One day, I found my old art material from exhibition days and there was so much of it. (The first phase of orders, I didn’t even need to go out and buy more material!) I started to make things simply to better spend my time; now all my time I spend thinking about making new things!

The general level of productivity and the morale of my house has changed. Sometimes I get swamped with work and my mom comes to rescue helping me cut strips and arrange things and my dad volunteers to help me with the accounting and delivery. They are my constant supporters and most critical critiques!

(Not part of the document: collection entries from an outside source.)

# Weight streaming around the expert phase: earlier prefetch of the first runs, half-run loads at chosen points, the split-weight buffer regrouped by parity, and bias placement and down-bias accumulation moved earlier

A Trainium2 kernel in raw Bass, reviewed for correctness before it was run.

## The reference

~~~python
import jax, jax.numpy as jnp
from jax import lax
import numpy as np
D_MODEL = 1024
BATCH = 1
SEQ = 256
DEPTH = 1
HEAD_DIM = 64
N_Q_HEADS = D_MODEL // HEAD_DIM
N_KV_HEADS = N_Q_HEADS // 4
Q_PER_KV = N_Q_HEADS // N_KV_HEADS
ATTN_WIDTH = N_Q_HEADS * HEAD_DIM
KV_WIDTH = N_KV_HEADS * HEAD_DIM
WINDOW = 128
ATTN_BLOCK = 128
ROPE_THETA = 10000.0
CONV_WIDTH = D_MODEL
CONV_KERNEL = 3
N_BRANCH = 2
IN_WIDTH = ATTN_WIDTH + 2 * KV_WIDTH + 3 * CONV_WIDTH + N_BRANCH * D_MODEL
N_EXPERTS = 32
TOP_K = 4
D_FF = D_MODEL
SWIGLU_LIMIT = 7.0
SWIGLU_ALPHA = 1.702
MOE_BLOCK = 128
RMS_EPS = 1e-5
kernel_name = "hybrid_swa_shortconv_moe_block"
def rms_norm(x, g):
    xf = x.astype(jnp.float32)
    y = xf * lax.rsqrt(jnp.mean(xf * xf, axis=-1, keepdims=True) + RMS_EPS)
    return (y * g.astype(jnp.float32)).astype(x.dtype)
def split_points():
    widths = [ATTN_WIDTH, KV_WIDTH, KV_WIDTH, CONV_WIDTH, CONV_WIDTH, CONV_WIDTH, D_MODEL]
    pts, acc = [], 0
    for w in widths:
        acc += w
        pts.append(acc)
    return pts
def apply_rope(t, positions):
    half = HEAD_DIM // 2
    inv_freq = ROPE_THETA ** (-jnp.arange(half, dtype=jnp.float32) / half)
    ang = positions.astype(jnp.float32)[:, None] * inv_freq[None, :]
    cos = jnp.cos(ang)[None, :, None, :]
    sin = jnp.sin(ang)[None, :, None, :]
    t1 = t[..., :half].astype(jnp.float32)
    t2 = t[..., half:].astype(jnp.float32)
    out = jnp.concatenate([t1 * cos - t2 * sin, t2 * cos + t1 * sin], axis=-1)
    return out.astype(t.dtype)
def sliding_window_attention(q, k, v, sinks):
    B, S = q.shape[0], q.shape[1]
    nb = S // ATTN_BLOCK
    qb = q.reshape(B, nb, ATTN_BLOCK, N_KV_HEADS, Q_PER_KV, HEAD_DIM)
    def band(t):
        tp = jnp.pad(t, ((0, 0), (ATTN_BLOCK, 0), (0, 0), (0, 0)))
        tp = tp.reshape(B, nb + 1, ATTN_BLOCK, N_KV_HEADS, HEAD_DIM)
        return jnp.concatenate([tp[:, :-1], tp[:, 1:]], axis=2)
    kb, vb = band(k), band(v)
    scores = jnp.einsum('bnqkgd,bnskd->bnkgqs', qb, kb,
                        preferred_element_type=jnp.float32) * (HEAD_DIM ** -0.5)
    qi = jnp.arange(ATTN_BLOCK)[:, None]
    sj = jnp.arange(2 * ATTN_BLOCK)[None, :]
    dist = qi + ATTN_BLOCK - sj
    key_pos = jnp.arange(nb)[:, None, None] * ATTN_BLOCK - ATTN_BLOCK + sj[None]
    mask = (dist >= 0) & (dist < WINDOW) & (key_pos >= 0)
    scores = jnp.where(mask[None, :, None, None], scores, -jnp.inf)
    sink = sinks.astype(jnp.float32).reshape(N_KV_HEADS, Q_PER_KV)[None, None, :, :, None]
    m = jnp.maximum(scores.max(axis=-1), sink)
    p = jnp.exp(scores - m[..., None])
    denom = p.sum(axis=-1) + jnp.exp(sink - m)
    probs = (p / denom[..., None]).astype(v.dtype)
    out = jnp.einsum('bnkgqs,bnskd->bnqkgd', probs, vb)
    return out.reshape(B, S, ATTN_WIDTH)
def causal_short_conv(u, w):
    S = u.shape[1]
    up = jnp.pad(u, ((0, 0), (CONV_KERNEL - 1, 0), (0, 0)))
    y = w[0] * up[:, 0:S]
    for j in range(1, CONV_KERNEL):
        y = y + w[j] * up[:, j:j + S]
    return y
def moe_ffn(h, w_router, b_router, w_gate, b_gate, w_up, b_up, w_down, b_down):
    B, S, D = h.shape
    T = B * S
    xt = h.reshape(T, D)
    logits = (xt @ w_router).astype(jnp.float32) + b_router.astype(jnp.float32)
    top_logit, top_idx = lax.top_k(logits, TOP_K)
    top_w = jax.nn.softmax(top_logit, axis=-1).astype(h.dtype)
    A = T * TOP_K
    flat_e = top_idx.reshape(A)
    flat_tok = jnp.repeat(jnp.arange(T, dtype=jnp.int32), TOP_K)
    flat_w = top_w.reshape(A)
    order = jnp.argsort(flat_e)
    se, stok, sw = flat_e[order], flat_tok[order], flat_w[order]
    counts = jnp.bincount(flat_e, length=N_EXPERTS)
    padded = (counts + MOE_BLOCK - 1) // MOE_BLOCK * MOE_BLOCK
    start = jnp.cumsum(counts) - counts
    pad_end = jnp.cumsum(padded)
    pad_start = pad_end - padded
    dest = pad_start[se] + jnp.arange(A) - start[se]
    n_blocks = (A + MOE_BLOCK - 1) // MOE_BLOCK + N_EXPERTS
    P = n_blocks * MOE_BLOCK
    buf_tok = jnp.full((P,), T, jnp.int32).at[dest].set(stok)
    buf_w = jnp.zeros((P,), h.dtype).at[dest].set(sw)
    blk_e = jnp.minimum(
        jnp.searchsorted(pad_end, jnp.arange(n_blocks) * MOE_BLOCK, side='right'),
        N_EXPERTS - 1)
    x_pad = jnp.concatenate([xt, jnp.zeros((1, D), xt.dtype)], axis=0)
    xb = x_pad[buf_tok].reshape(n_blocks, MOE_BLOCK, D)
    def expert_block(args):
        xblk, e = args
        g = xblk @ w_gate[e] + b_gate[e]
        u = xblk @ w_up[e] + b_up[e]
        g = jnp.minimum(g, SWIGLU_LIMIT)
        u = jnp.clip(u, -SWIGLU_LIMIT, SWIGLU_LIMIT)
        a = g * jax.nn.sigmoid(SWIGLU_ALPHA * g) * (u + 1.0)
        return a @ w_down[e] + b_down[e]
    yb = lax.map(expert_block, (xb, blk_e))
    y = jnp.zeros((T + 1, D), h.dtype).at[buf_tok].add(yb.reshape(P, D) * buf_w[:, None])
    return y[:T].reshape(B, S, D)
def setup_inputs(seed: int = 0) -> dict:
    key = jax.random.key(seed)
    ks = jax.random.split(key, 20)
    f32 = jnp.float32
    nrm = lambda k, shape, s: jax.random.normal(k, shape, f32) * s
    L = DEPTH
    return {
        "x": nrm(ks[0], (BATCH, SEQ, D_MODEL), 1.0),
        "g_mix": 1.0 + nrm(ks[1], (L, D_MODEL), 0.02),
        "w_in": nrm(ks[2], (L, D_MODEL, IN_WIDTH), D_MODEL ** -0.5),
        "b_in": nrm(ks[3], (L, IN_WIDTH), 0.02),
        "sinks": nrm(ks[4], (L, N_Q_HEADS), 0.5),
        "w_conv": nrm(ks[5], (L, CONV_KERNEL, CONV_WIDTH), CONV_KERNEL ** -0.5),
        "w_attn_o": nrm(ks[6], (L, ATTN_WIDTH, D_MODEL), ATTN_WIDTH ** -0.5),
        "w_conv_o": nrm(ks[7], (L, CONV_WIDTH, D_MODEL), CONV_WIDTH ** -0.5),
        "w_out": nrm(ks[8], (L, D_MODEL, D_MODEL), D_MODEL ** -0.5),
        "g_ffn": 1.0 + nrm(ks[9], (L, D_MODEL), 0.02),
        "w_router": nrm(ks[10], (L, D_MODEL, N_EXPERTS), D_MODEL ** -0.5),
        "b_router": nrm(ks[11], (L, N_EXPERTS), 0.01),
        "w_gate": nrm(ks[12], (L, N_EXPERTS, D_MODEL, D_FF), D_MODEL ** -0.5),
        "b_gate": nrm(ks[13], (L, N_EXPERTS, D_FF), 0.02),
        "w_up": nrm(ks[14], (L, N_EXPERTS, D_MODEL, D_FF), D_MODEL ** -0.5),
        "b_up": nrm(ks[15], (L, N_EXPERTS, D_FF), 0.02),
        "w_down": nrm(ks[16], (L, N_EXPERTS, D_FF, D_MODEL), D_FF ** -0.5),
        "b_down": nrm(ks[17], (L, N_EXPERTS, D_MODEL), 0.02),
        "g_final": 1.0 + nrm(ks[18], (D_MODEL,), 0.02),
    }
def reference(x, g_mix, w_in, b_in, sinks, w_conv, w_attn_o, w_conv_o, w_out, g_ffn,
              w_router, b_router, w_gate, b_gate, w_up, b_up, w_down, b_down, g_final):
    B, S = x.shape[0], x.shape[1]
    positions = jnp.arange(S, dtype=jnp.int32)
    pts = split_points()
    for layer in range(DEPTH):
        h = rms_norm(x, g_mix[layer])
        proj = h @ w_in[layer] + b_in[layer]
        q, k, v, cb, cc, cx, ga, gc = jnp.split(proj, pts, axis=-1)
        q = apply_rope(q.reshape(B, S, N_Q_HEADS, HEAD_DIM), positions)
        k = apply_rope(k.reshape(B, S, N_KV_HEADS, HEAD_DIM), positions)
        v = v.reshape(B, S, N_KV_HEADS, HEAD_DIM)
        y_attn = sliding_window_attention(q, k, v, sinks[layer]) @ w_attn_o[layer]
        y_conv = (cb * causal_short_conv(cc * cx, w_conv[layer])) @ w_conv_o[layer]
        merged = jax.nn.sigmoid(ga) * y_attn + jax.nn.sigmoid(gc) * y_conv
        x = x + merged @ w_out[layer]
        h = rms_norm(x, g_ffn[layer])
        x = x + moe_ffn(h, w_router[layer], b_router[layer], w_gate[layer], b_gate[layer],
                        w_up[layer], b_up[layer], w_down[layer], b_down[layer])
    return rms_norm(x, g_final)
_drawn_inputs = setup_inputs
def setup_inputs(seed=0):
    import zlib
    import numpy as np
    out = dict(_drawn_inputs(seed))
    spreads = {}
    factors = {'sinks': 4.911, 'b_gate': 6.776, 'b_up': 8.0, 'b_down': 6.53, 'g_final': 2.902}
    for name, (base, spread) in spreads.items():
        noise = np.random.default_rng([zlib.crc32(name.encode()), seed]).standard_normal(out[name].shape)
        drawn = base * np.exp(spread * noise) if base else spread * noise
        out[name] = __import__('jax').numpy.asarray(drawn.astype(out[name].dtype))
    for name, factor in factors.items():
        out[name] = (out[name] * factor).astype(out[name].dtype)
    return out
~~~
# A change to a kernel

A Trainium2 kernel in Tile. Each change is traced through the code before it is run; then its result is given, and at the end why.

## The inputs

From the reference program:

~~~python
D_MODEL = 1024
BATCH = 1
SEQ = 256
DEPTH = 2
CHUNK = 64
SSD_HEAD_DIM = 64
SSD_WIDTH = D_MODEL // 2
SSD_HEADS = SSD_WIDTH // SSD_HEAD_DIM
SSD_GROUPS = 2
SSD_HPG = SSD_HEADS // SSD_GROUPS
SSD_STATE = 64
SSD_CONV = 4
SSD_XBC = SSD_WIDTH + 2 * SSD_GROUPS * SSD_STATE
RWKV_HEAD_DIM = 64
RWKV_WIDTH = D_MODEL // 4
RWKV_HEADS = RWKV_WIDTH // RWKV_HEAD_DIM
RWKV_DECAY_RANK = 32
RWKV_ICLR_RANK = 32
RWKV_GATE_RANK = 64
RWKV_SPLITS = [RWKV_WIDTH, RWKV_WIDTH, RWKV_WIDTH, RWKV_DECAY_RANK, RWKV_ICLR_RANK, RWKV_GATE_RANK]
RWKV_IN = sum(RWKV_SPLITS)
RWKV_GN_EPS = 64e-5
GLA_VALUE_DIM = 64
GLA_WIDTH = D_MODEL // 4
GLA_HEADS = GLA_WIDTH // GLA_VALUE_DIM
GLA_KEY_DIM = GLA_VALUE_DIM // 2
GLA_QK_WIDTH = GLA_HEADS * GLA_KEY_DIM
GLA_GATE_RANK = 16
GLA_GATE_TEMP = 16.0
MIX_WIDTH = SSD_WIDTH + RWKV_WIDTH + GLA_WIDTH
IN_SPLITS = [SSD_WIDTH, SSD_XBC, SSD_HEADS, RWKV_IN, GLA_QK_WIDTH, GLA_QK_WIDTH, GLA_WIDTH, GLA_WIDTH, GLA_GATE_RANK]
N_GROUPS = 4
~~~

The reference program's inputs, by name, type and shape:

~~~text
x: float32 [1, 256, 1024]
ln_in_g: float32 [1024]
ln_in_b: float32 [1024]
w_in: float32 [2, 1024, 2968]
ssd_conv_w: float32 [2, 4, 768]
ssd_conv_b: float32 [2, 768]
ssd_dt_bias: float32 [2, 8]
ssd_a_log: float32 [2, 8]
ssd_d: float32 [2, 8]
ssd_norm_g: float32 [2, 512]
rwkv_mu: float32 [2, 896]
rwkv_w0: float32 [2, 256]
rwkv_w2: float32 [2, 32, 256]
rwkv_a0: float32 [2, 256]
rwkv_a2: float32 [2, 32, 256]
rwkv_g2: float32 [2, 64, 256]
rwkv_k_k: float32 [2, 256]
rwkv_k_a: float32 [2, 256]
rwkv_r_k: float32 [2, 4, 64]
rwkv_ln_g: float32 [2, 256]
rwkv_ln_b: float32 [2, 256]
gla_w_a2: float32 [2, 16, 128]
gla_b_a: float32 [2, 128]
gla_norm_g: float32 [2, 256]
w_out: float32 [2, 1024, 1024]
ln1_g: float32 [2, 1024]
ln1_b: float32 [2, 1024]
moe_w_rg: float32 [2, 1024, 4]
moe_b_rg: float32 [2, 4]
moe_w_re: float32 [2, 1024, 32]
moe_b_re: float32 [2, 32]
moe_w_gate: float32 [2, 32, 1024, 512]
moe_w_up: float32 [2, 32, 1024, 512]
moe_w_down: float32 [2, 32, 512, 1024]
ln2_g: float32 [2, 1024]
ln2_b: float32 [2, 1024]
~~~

The day I got my first commercial order, after I removed all indications of me donating to a charity, from someone I didn’t know personally, off Instagram is a milestone I’ll always cherish! It is the day I felt most validated and inspired, to do more and be more!

More About Arshia: Arshia Jolly was born and brought up in Delhi. She recently turned 22 and is currently in her final years of MBBS in Mangalore. She is trained in Hindustani classical vocal (3yrs) and also in the classical dance form of Bharatnatyam (10 years). Arshia enjoys staying busy and investing in all types of art forms, since very early childhood.